I just posted a draft of Chapter 1, “Girl in the Thicket” from my attempt at a Young Adult novel called, What the Merry-Go-Round Goes Round at Fictionaut.com. You can read and or leave feedback if you are so inclined. Thanks.
I’m reading tonight with contributors to Birkensnake II. The reading is in Seattle at the Inner Chapters Bookstore in South Lake Union at 7:30 free of charge to the reading public, and presumably free to everyone else. The magazine is curiously to me heavy on the speculative side of speculative fiction. I’m kind of new to this genre and don’t’ really understand what it is, although it is clumped in with Science Fiction and Fantasy. But then writers as different as David Ohle (Motorman) or Alasdair Gray can be clumped into this genre.

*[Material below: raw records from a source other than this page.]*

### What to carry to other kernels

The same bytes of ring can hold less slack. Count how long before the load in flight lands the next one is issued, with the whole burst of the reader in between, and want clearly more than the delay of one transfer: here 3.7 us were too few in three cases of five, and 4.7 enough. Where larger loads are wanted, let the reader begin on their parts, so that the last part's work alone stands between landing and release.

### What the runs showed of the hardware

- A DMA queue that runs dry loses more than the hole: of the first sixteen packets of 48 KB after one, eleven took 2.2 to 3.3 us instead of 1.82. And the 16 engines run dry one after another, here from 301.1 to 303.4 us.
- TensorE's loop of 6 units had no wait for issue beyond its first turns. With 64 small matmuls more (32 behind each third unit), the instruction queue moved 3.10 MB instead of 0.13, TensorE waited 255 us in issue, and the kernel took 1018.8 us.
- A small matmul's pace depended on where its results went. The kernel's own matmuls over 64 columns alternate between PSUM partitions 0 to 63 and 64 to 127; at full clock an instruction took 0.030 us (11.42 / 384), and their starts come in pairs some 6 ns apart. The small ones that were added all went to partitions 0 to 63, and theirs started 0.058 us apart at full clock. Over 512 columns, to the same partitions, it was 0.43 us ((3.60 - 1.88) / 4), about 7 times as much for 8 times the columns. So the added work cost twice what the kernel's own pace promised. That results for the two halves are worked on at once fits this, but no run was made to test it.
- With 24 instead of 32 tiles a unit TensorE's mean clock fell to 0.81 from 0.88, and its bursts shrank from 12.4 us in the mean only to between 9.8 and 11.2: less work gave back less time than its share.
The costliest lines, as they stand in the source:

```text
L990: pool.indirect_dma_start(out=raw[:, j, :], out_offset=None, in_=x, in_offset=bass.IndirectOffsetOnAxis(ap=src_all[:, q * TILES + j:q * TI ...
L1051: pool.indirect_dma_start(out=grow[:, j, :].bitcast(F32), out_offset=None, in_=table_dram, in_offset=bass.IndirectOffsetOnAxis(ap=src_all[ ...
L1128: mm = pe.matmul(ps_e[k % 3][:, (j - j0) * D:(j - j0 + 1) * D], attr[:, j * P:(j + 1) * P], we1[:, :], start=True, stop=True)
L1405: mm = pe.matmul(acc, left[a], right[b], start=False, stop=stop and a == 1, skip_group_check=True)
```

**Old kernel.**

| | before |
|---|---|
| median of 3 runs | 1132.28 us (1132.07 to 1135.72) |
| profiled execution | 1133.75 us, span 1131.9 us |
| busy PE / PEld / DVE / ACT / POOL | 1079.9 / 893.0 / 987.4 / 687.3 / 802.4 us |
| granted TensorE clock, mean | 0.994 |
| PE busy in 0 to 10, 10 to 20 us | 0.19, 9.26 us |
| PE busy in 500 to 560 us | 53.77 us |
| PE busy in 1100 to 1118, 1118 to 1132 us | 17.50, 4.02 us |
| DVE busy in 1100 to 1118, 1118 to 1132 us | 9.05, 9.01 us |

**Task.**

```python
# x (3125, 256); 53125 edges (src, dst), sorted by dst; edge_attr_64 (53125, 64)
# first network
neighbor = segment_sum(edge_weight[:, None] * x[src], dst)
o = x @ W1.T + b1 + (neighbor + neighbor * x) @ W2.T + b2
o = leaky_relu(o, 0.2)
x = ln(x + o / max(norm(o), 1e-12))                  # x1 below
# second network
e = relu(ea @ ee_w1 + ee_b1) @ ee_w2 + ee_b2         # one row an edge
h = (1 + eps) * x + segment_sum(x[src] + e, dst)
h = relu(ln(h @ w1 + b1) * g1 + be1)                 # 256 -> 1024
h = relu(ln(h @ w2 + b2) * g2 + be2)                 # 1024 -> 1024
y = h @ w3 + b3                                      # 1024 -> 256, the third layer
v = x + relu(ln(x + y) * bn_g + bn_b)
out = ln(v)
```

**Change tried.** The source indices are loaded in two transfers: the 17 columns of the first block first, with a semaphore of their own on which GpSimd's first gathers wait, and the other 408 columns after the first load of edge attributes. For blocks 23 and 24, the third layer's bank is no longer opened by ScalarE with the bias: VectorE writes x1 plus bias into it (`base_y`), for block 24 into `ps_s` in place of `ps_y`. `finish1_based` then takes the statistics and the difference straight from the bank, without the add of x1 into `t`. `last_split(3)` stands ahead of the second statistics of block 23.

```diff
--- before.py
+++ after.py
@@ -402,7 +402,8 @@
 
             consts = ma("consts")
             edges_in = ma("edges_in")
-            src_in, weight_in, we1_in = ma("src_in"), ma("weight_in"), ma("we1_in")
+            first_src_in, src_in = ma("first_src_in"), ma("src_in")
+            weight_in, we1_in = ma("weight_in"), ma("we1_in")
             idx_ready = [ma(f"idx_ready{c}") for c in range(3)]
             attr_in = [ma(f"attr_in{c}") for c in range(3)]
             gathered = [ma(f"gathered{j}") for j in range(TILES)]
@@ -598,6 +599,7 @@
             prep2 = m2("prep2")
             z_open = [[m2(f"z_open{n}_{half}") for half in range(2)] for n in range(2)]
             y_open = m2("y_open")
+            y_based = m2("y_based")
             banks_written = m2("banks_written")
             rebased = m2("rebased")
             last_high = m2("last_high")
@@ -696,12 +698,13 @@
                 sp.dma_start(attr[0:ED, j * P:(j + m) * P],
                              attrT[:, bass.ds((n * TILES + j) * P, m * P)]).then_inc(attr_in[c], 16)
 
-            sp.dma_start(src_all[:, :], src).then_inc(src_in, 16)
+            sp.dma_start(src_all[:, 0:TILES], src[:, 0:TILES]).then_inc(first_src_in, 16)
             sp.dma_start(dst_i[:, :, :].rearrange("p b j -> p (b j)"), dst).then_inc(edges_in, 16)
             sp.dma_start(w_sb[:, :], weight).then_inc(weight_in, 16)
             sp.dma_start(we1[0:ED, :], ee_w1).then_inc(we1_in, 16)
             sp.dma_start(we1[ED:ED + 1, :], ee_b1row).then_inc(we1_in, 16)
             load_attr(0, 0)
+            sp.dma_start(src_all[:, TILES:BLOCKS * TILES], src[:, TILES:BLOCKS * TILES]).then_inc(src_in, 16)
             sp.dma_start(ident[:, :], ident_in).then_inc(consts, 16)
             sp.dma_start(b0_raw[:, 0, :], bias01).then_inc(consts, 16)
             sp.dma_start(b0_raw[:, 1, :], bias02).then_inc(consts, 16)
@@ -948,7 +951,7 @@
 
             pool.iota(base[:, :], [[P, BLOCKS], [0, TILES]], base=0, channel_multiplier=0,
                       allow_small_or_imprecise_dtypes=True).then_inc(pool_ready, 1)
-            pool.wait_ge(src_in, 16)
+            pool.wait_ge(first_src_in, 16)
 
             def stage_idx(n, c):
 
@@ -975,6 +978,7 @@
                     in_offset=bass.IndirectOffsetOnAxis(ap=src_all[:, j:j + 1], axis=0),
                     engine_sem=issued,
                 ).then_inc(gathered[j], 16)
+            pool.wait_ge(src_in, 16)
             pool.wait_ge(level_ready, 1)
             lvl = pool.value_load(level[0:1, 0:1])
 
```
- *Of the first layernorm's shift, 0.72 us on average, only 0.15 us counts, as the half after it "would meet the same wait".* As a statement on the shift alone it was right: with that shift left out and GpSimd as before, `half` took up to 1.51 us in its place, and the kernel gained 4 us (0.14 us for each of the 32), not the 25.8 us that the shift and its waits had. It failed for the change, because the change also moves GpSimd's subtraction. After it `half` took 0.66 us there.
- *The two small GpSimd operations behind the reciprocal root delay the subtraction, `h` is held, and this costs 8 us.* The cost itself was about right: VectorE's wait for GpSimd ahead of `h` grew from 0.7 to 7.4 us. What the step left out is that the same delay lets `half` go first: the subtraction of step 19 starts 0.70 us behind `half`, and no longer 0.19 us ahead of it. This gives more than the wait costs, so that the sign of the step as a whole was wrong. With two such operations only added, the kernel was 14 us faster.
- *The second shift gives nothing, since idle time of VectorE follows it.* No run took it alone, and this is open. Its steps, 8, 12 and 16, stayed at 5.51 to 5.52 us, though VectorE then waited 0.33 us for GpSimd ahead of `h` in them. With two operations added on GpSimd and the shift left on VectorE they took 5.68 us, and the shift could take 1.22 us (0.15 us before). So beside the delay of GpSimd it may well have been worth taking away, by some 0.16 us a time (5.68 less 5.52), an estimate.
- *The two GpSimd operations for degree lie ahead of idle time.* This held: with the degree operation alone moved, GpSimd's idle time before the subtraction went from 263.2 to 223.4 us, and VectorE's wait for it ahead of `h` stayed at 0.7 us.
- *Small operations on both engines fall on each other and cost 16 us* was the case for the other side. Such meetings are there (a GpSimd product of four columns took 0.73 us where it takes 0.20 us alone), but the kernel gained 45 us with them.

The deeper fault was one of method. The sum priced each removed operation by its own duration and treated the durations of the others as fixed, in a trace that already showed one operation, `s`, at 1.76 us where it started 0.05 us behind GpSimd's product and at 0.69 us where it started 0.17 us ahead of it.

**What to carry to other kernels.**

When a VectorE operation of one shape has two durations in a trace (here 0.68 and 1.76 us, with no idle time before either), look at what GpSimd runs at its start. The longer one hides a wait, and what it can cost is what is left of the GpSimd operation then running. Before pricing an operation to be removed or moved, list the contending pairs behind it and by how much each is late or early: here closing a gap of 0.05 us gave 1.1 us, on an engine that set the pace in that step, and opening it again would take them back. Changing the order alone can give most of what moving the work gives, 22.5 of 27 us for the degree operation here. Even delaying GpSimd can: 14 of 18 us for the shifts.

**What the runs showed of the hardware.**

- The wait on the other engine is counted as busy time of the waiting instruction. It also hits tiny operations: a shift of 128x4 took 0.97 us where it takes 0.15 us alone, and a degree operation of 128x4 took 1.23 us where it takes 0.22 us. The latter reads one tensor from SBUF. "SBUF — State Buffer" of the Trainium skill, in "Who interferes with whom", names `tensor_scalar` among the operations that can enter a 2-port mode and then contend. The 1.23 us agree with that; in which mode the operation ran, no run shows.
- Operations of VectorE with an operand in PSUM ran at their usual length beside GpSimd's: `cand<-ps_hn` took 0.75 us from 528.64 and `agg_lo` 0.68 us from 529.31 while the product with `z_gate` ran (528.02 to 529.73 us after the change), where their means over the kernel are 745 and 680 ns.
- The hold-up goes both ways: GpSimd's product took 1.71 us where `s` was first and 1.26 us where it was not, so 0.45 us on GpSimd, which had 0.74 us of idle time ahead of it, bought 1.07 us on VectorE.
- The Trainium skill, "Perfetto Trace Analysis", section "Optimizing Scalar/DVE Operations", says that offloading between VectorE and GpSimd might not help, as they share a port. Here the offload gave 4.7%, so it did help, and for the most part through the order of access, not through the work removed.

Tina Connolly wrote this as the first two sentences in Birkensnake I, the first issue: “This is the first stereoscope in the park. Seventy-two percent of unattended humans stop to view pictures in this stereoscope first.” You can read her entire story here.
Evelyn Hampton wrote this sentence among a collection she recently published, Not That Far: “It is good for the theater when you do not know you are in the theater. Same goes for the city. It is good for the city when you believe you are in a theater having a dream.” This seems sensible to me, and good advice. You can purchase your own copy of her book and read all of more of her sentences here.
Caren Gussoff wrote crazy, odd lit fiction in the time before Kelly Link was writing crazy, odd lit fiction. Maybe Kelly Link was already writing this stuff then, but I didn’t know it. But in Seattle in the mid-1990s there was sometimes Rebecca Brown, always Stacey Levine, and Caren Gussoff writing these types of stories. They said one thing and meant another thing and I could never figure, and I still can’t, figure out how these things were written. Caren Gussoff is reading tonight. She has a story a story about garbage collectors in the future when they are not allowed to the touch the trash. You can read her story here.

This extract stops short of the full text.